Template-Assisted Electrospinning of Bubbled Carbon Nanofibers as Binder-Free Electrodes for High-Performance Supercapacitors

Comparing the performance of recently reported electrospun carbon nanofiber (CNF)-based supercapacitors, which use binders, we are reporting a binder-free high-performance supercapacitor based on porous bubbled surface carbon nanofibers (BCNFs). BCNFs have been synthesized by using a KIT-6 silica template-assisted electrospinning process, and they exhibit a high discharge specific capacitance of 287 Fg(-1) (79.7 mAhg(-1)). Brunauer-Emmett-Teller and FESEM analyses reveal that BCNFs have a large accessible surface area (593 m(2)g(-1)) and well-developed pore structures, leading to a high specific capacitance value. Furthermore, a BCNF supercapacitor exhibits good cyclic stability with improved capacity retention in aqueous electrolyte.
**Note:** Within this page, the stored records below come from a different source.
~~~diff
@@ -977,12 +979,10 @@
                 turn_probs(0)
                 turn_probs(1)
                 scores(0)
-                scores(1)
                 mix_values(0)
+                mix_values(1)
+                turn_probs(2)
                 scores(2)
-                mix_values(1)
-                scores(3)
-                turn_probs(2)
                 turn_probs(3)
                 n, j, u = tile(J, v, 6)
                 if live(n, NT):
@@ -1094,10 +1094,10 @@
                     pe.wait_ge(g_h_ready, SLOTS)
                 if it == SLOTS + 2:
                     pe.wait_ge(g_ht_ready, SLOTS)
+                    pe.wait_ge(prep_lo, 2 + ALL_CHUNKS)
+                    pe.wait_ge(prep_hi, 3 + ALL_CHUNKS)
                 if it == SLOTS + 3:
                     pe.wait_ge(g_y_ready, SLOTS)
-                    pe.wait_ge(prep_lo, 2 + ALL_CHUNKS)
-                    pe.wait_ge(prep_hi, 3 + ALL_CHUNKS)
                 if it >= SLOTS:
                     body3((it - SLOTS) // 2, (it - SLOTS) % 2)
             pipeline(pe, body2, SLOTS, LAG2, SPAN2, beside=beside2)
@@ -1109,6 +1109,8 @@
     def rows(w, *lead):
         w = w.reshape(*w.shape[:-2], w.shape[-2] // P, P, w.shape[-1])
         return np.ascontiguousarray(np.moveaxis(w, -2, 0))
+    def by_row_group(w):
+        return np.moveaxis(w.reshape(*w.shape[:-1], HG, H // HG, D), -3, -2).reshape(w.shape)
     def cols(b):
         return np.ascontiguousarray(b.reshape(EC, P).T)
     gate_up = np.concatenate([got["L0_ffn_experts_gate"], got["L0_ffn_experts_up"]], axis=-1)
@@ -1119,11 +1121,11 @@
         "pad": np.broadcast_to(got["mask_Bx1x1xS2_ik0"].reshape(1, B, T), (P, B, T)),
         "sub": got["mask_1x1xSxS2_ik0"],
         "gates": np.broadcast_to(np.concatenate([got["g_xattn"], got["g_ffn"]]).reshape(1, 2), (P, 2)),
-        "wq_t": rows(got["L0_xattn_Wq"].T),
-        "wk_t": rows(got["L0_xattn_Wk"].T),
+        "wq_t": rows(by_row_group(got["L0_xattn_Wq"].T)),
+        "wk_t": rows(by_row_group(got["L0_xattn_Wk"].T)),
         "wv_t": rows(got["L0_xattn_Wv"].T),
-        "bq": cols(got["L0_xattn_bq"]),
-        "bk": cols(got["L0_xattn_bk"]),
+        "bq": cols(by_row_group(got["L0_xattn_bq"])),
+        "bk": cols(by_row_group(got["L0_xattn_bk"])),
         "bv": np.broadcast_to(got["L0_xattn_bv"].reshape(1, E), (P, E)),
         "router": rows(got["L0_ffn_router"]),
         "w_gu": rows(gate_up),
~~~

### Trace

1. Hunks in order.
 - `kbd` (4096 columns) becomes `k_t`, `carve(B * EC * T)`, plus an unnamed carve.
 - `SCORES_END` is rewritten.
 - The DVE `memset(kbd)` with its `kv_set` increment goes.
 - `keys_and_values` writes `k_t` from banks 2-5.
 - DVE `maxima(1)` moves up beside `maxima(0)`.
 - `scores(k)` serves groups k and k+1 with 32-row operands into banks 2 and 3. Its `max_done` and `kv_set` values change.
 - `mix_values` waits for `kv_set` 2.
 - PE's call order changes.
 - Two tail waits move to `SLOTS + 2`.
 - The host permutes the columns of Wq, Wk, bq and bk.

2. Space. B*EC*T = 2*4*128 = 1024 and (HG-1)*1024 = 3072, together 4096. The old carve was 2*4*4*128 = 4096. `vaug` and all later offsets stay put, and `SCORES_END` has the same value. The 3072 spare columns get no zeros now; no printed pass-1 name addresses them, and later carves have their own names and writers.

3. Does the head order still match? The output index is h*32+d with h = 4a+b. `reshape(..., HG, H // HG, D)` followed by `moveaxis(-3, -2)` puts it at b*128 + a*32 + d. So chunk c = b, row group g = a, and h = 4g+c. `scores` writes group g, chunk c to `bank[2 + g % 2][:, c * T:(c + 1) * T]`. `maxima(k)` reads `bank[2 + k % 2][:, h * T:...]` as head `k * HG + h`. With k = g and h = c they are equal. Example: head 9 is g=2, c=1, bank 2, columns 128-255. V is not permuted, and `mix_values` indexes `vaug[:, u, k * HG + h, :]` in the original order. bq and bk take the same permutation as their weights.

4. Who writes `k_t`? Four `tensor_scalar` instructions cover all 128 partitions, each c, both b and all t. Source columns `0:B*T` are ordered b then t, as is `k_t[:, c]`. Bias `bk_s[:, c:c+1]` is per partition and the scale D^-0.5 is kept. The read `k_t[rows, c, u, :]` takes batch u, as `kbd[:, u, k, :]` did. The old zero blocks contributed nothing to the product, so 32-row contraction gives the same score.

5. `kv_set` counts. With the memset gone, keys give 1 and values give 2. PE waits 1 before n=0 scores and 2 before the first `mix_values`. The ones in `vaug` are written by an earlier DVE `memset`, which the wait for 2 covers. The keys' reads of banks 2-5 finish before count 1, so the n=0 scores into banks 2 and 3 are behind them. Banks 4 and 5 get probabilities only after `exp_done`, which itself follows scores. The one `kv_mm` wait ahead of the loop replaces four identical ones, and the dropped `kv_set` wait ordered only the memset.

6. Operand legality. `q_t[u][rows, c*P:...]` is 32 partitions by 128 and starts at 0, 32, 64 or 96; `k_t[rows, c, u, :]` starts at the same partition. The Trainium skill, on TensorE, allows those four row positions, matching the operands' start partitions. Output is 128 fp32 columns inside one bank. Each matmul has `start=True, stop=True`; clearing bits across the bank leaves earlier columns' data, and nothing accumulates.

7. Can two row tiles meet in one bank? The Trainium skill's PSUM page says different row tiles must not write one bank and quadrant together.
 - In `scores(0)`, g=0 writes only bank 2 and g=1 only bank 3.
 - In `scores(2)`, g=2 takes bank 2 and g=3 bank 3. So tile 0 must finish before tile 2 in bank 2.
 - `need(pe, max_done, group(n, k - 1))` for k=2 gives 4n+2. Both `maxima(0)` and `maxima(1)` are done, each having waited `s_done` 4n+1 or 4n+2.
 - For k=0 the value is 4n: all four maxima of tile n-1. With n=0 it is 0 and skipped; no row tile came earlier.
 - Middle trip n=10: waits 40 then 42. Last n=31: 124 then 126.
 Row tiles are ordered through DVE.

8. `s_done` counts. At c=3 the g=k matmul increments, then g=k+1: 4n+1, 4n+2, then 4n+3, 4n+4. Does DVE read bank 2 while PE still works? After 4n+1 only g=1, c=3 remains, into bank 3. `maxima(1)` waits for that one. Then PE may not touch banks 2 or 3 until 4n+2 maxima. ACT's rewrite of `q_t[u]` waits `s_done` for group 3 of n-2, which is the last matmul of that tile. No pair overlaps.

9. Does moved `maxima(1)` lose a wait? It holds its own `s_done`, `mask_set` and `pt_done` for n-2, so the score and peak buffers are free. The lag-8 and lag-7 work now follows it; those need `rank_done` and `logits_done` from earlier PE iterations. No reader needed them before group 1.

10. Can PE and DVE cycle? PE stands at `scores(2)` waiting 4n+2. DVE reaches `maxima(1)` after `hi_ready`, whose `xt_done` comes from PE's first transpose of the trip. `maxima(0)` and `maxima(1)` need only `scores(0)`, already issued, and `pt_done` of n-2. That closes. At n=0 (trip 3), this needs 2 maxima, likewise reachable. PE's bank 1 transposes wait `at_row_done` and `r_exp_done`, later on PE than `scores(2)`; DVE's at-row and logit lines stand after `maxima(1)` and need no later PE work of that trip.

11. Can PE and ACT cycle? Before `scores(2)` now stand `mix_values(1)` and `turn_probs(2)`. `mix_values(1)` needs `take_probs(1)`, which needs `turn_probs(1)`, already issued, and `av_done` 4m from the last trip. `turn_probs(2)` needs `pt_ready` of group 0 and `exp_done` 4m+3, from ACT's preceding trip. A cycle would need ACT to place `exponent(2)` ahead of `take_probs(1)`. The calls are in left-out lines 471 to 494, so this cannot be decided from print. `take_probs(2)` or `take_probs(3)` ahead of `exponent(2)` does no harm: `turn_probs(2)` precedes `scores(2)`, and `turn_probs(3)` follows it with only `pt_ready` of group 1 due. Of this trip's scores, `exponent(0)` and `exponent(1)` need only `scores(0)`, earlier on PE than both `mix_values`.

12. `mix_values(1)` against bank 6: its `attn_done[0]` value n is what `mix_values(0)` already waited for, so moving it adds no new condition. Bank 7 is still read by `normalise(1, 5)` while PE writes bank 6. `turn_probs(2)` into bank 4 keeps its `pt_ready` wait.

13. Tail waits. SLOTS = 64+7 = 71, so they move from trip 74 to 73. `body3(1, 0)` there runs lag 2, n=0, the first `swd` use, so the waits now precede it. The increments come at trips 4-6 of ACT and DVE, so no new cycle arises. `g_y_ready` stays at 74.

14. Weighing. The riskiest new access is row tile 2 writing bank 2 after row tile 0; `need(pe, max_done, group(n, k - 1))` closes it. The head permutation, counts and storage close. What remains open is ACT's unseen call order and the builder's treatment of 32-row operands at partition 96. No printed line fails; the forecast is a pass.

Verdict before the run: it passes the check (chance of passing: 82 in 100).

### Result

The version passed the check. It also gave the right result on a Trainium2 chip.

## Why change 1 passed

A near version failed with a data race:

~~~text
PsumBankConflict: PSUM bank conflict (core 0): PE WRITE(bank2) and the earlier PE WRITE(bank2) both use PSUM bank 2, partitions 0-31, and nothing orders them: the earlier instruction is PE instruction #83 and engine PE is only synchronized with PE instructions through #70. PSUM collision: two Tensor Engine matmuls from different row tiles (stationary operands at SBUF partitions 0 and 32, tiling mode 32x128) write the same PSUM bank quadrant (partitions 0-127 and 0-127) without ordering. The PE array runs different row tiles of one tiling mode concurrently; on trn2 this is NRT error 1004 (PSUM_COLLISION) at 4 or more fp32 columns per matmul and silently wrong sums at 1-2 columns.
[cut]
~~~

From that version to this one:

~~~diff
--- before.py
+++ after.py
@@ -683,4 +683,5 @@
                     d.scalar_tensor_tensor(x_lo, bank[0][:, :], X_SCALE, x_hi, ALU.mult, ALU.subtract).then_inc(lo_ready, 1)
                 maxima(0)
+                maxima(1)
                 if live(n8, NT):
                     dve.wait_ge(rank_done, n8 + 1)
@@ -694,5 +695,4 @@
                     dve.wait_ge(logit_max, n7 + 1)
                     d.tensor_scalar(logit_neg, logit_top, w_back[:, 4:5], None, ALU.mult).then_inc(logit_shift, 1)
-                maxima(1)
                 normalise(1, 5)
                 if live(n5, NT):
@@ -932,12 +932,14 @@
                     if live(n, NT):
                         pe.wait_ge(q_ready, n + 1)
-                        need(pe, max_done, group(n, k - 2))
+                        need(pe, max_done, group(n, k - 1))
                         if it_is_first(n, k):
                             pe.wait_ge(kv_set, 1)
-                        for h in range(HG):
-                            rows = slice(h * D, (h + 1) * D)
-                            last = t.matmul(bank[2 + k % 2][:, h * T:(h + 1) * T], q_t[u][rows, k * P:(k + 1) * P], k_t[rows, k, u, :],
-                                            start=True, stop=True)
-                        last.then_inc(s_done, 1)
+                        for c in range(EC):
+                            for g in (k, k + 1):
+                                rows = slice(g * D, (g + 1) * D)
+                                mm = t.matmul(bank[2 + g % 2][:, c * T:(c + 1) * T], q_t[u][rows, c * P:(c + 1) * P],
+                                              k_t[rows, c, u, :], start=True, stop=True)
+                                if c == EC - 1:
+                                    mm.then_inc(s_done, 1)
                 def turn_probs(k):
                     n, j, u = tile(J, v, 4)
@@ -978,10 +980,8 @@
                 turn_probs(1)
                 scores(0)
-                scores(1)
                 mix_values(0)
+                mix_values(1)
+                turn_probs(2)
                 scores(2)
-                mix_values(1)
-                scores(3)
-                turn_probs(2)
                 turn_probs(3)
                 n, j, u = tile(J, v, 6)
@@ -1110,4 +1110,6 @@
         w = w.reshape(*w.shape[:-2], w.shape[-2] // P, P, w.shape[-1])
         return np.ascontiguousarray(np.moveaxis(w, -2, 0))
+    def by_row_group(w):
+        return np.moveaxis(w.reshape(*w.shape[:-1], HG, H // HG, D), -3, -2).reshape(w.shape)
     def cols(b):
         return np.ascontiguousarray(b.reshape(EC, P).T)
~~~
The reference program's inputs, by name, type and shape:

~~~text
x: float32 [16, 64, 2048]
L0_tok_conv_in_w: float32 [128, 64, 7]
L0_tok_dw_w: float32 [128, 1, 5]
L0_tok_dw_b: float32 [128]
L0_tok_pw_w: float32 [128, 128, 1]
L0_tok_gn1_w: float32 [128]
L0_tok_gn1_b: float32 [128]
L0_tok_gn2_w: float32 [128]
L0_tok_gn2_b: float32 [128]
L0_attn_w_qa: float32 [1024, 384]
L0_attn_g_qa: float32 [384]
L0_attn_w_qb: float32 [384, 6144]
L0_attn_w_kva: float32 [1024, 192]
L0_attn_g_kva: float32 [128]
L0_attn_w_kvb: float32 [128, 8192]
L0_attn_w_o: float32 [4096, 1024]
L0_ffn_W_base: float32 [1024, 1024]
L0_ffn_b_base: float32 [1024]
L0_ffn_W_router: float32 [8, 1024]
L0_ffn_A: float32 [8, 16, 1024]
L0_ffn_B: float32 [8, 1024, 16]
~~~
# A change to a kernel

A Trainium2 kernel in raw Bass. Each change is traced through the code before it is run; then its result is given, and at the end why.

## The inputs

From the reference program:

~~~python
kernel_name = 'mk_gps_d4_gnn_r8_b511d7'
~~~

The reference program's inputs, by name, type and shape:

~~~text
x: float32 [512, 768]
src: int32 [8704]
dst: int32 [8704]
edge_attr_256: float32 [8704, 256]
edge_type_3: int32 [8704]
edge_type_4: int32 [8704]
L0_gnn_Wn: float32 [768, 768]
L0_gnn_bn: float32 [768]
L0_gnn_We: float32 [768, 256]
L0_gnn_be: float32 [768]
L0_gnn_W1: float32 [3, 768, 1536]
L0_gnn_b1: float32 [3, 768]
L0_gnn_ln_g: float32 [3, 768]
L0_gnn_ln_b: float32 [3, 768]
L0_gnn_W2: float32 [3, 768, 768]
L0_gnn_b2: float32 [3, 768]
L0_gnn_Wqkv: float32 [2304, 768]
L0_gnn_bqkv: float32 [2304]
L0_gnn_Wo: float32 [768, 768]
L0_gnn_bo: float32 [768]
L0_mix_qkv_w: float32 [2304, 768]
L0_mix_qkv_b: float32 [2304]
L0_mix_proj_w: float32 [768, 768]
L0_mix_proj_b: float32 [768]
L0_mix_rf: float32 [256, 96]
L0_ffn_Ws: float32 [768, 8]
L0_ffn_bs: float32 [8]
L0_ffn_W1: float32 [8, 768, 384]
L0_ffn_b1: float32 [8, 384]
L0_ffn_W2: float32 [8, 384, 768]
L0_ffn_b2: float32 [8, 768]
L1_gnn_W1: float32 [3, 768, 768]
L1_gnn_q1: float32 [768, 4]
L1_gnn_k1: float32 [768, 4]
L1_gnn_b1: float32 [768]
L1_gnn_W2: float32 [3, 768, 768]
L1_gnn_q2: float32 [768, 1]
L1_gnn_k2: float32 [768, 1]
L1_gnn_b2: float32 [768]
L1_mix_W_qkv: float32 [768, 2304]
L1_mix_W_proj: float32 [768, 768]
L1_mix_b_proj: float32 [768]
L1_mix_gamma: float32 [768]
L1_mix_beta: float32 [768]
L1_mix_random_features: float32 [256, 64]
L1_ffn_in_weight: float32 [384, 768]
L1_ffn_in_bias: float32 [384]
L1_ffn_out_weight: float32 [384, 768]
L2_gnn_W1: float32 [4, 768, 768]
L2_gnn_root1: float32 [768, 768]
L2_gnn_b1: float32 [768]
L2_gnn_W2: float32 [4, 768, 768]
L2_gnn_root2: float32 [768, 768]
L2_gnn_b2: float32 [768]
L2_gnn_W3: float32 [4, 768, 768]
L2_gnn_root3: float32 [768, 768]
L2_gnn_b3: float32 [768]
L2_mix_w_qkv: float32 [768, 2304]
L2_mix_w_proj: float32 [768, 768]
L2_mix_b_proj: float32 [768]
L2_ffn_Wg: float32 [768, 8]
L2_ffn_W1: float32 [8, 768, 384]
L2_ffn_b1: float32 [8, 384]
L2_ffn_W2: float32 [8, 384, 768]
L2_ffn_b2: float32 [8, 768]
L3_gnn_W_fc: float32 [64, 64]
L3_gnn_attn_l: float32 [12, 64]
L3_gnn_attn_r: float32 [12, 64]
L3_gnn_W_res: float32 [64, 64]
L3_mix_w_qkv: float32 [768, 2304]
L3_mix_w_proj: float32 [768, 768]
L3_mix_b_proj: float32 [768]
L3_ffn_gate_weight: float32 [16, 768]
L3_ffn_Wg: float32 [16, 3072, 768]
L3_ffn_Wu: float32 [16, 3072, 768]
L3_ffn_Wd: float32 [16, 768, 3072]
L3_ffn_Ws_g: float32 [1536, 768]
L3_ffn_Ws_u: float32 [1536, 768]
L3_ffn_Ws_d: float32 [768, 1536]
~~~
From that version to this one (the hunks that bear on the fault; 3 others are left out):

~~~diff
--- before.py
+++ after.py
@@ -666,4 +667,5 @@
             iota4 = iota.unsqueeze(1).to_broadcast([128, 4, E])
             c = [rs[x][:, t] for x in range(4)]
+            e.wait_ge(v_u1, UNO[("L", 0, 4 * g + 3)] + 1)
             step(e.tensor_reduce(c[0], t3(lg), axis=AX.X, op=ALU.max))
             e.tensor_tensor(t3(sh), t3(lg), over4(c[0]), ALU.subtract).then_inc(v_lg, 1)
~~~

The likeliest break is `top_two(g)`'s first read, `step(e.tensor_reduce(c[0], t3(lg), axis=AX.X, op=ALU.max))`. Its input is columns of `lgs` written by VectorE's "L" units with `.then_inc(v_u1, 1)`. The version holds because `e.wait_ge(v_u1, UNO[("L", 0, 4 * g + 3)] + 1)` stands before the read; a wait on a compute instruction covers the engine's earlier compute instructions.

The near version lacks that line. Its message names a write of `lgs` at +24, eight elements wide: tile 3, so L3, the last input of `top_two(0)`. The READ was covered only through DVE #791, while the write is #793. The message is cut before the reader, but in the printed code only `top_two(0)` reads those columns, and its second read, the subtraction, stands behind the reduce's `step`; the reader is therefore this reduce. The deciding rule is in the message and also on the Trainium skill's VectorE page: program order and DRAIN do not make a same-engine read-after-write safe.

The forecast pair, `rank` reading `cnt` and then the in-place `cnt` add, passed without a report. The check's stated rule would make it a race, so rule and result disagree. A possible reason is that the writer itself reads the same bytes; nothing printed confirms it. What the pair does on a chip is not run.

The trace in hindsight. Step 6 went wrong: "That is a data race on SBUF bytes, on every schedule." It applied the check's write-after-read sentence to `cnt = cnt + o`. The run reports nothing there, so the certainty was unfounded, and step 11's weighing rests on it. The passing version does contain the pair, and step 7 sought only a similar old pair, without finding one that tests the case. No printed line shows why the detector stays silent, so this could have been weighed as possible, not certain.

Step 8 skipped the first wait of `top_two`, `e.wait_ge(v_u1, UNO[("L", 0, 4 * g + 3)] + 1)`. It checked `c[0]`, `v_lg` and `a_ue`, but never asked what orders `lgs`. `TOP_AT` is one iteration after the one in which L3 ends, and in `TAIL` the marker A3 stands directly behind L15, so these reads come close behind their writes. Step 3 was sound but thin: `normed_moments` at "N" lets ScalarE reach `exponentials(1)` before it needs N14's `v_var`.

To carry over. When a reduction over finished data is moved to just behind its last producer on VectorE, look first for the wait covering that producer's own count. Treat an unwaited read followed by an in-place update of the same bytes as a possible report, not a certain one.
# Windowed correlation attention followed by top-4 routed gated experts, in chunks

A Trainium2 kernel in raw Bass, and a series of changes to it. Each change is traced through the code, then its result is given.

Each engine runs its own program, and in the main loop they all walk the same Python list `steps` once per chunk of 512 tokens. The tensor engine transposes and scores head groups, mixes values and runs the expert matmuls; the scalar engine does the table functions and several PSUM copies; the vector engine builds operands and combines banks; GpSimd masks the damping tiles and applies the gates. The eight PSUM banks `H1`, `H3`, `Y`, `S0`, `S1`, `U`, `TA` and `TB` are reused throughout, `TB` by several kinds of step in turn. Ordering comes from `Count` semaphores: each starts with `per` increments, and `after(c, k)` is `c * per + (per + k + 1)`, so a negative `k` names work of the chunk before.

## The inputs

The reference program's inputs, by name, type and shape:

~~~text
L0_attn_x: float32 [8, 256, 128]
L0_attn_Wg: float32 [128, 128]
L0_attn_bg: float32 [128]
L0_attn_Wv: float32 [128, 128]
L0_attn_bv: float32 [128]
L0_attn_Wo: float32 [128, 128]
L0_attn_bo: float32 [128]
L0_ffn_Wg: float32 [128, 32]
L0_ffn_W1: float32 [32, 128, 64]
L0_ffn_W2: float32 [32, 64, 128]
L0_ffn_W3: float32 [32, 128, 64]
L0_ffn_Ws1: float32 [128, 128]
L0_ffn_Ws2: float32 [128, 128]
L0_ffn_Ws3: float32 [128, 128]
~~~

The use of electrospinning and a hard template method for the synthesis avoids the use of aggressive materials and complicated activations, thereby making it an industry-compatible process for large-scale production. The present study, demonstrating the successful synthesis of BCNFs, is a major step ahead in the direction of developing new materials for binder-free supercapacitors, which hold enormous potential for high-performance energy storage devices.